Bad actors hoping to weaponise enormous models would still need immense computing resources. And openness brings its own safeguards the same way sunlight is the best disinfectant. More eyes can inspect flaws and vulnerabilities. The alternative is the familiar Big Tech line of “trust us, we know best”. At this stage, that is not especially reassuring.

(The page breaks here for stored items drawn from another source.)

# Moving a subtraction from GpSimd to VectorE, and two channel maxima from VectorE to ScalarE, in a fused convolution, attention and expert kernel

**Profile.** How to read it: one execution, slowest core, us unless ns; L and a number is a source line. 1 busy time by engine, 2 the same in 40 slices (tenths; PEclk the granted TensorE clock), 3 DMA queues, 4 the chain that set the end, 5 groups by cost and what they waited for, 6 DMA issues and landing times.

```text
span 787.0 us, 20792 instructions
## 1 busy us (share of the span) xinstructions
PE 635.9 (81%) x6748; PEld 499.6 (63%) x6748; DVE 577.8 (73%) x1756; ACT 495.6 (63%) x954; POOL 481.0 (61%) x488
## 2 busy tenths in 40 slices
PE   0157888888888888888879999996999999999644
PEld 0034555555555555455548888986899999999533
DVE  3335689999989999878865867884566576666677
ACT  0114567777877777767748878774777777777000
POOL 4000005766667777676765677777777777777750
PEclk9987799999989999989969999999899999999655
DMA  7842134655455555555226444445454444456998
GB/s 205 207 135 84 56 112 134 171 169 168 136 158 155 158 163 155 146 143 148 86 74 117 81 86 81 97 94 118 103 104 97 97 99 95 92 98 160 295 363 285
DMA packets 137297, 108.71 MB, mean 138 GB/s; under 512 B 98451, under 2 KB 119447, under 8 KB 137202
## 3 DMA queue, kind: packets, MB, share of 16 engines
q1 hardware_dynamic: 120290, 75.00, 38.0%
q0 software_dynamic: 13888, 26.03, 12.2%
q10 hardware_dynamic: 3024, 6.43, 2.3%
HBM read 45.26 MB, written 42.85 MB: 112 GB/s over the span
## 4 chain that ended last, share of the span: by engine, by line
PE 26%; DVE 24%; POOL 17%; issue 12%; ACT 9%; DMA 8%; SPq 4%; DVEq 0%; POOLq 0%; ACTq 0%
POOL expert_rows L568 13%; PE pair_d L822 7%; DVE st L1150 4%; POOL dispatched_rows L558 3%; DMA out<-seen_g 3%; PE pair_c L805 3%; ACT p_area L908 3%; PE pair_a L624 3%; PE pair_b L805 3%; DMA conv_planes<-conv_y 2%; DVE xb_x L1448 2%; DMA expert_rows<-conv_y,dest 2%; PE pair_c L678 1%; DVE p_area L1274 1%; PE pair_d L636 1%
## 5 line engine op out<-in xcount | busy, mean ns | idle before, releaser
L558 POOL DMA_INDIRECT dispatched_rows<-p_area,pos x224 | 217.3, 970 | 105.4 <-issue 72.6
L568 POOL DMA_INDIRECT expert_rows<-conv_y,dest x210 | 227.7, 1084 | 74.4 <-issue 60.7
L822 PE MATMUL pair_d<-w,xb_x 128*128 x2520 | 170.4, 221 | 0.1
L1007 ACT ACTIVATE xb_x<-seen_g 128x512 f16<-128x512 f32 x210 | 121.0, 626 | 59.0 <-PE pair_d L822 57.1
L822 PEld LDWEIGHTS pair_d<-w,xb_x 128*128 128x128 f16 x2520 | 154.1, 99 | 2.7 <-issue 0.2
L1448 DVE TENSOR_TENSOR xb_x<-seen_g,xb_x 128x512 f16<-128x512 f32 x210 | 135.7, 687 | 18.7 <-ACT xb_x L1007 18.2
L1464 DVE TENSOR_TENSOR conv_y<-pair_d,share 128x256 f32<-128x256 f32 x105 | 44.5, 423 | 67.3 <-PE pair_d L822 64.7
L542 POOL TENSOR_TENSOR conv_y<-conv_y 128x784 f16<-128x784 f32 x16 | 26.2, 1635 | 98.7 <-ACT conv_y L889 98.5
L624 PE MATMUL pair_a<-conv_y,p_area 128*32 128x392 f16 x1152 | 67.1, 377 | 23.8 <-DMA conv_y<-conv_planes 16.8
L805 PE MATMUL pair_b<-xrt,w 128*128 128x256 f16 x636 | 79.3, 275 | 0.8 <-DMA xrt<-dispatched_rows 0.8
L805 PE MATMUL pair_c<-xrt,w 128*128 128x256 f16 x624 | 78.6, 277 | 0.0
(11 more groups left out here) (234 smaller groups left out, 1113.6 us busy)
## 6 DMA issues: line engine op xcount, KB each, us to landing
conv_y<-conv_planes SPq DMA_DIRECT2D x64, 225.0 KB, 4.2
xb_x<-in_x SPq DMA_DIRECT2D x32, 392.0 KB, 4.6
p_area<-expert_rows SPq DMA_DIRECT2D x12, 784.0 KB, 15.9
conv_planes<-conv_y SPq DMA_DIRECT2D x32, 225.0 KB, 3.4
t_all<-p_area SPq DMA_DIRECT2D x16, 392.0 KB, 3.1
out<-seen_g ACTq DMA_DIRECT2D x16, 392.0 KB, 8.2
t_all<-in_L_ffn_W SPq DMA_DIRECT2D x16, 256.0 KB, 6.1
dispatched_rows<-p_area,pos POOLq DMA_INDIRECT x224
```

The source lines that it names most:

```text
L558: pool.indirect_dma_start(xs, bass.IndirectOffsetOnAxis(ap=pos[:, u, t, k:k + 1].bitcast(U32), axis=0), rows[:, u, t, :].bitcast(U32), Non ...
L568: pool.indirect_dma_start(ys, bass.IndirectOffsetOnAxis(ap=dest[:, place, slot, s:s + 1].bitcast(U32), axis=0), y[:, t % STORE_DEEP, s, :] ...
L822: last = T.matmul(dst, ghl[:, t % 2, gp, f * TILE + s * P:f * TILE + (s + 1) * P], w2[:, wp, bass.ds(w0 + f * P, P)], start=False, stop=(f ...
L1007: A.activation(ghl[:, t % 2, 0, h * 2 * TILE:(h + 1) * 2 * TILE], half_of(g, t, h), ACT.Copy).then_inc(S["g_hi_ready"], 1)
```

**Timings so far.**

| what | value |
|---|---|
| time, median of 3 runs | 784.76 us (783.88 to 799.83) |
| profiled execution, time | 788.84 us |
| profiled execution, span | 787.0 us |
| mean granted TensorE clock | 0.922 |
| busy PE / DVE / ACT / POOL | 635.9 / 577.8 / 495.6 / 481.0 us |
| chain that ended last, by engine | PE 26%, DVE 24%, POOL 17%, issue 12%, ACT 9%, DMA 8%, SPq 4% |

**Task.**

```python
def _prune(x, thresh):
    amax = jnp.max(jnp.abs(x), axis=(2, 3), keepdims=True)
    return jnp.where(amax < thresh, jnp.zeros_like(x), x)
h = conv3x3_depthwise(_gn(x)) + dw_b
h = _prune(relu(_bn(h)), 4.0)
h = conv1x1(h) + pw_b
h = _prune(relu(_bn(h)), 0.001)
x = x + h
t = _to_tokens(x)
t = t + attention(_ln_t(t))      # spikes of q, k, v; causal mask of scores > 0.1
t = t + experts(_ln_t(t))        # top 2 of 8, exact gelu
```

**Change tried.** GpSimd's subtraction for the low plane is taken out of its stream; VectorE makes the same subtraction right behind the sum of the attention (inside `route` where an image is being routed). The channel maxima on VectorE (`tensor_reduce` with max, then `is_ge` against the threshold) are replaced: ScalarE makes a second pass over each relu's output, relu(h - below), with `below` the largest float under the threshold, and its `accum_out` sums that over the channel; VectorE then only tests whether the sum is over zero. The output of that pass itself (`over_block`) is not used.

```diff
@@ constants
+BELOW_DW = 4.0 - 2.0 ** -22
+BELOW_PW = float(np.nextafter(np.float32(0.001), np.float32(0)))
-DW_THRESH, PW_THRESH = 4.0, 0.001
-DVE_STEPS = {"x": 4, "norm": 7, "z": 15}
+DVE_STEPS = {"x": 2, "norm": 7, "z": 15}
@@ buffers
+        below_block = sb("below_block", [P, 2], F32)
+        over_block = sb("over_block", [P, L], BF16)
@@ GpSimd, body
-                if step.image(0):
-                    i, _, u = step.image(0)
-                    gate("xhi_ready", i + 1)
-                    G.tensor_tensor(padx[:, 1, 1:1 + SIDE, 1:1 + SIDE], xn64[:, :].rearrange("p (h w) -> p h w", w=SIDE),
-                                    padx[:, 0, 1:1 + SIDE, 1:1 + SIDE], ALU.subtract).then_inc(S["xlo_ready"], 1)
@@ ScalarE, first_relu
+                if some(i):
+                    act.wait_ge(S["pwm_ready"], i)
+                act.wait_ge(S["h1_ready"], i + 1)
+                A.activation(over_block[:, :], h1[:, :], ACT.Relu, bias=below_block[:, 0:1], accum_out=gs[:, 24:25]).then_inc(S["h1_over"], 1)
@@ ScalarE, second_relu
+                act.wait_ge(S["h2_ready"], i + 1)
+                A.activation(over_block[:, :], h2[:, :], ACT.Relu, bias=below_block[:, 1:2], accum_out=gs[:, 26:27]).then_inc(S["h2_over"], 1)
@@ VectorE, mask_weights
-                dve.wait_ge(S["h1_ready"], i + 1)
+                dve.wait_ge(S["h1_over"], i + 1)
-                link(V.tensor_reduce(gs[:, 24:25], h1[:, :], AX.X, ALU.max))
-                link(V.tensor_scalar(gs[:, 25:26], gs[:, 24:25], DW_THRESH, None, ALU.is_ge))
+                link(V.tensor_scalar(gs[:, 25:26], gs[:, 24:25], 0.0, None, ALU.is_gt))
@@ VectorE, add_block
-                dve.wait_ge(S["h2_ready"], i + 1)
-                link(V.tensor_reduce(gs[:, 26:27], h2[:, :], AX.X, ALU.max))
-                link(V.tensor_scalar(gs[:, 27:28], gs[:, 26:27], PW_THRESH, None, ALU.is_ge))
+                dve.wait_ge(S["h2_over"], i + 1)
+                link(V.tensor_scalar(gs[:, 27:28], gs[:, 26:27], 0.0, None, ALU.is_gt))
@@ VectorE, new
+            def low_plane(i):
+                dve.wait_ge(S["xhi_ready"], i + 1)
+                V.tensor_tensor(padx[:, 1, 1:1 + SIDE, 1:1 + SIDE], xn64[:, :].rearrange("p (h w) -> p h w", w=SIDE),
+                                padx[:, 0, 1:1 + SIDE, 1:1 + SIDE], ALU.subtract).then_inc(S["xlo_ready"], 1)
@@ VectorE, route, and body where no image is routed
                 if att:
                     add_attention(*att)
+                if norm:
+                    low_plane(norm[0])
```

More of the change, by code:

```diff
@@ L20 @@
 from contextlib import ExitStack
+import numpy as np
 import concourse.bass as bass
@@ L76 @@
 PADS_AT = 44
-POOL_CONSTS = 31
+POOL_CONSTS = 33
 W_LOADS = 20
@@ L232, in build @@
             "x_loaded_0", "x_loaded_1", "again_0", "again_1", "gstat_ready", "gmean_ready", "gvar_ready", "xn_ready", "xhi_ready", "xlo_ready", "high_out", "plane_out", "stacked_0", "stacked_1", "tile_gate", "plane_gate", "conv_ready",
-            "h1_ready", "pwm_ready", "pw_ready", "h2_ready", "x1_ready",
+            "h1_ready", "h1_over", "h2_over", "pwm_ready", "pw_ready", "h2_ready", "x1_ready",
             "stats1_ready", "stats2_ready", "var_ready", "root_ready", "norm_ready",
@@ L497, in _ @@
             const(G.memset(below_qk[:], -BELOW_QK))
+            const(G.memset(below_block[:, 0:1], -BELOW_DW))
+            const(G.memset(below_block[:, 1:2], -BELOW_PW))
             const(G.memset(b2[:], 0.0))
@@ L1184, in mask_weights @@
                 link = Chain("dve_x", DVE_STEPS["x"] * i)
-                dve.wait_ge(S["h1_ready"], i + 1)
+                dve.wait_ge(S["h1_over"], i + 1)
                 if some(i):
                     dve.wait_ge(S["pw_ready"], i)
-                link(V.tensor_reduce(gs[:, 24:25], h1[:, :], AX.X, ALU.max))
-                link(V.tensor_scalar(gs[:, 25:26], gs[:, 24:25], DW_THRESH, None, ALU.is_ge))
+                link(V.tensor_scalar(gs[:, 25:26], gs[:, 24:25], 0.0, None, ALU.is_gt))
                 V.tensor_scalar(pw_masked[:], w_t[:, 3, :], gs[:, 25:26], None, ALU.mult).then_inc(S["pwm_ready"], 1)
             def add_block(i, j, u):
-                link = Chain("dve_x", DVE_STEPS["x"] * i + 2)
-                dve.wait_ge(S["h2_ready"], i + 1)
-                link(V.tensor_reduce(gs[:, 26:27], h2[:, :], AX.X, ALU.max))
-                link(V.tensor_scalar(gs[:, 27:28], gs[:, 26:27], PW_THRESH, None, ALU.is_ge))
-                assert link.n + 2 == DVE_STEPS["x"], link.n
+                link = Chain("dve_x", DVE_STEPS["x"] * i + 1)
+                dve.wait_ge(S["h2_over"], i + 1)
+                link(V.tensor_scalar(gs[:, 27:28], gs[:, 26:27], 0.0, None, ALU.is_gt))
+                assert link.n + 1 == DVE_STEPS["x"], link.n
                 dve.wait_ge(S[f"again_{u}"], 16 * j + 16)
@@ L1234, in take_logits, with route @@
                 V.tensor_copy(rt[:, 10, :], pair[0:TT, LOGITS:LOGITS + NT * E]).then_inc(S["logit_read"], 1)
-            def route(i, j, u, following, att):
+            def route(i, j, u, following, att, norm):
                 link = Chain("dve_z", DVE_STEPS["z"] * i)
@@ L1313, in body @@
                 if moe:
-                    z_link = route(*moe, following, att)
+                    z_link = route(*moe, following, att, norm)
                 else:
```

Still, China’s brutal domestic competition is forcing companies to find ways to make money. Start-ups Zhipu and MiniMax have gone public, increasing pressure to satisfy shareholders. Alibaba, after reshuffling its AI research team, is also searching for ways to offset costs. Closing off its most advanced models and charging for them is one way to escape the race-to-the-bottom pricing that has defined the sector.
And it’s important to note that China’s AI industry has never been monolithic. ByteDance, for example, has always kept its models closed.
As much as Alibaba’s retreat looks like a turning point for the entire ecosystem, the shift is unlikely to happen all at once. China’s open source systems are still likely to dominate for years, even as the business models evolve. The next real test is DeepSeek. Its highly anticipated next release will reveal whether the national champion intends to preserve the tradition it helped supercharge or accelerate its decline.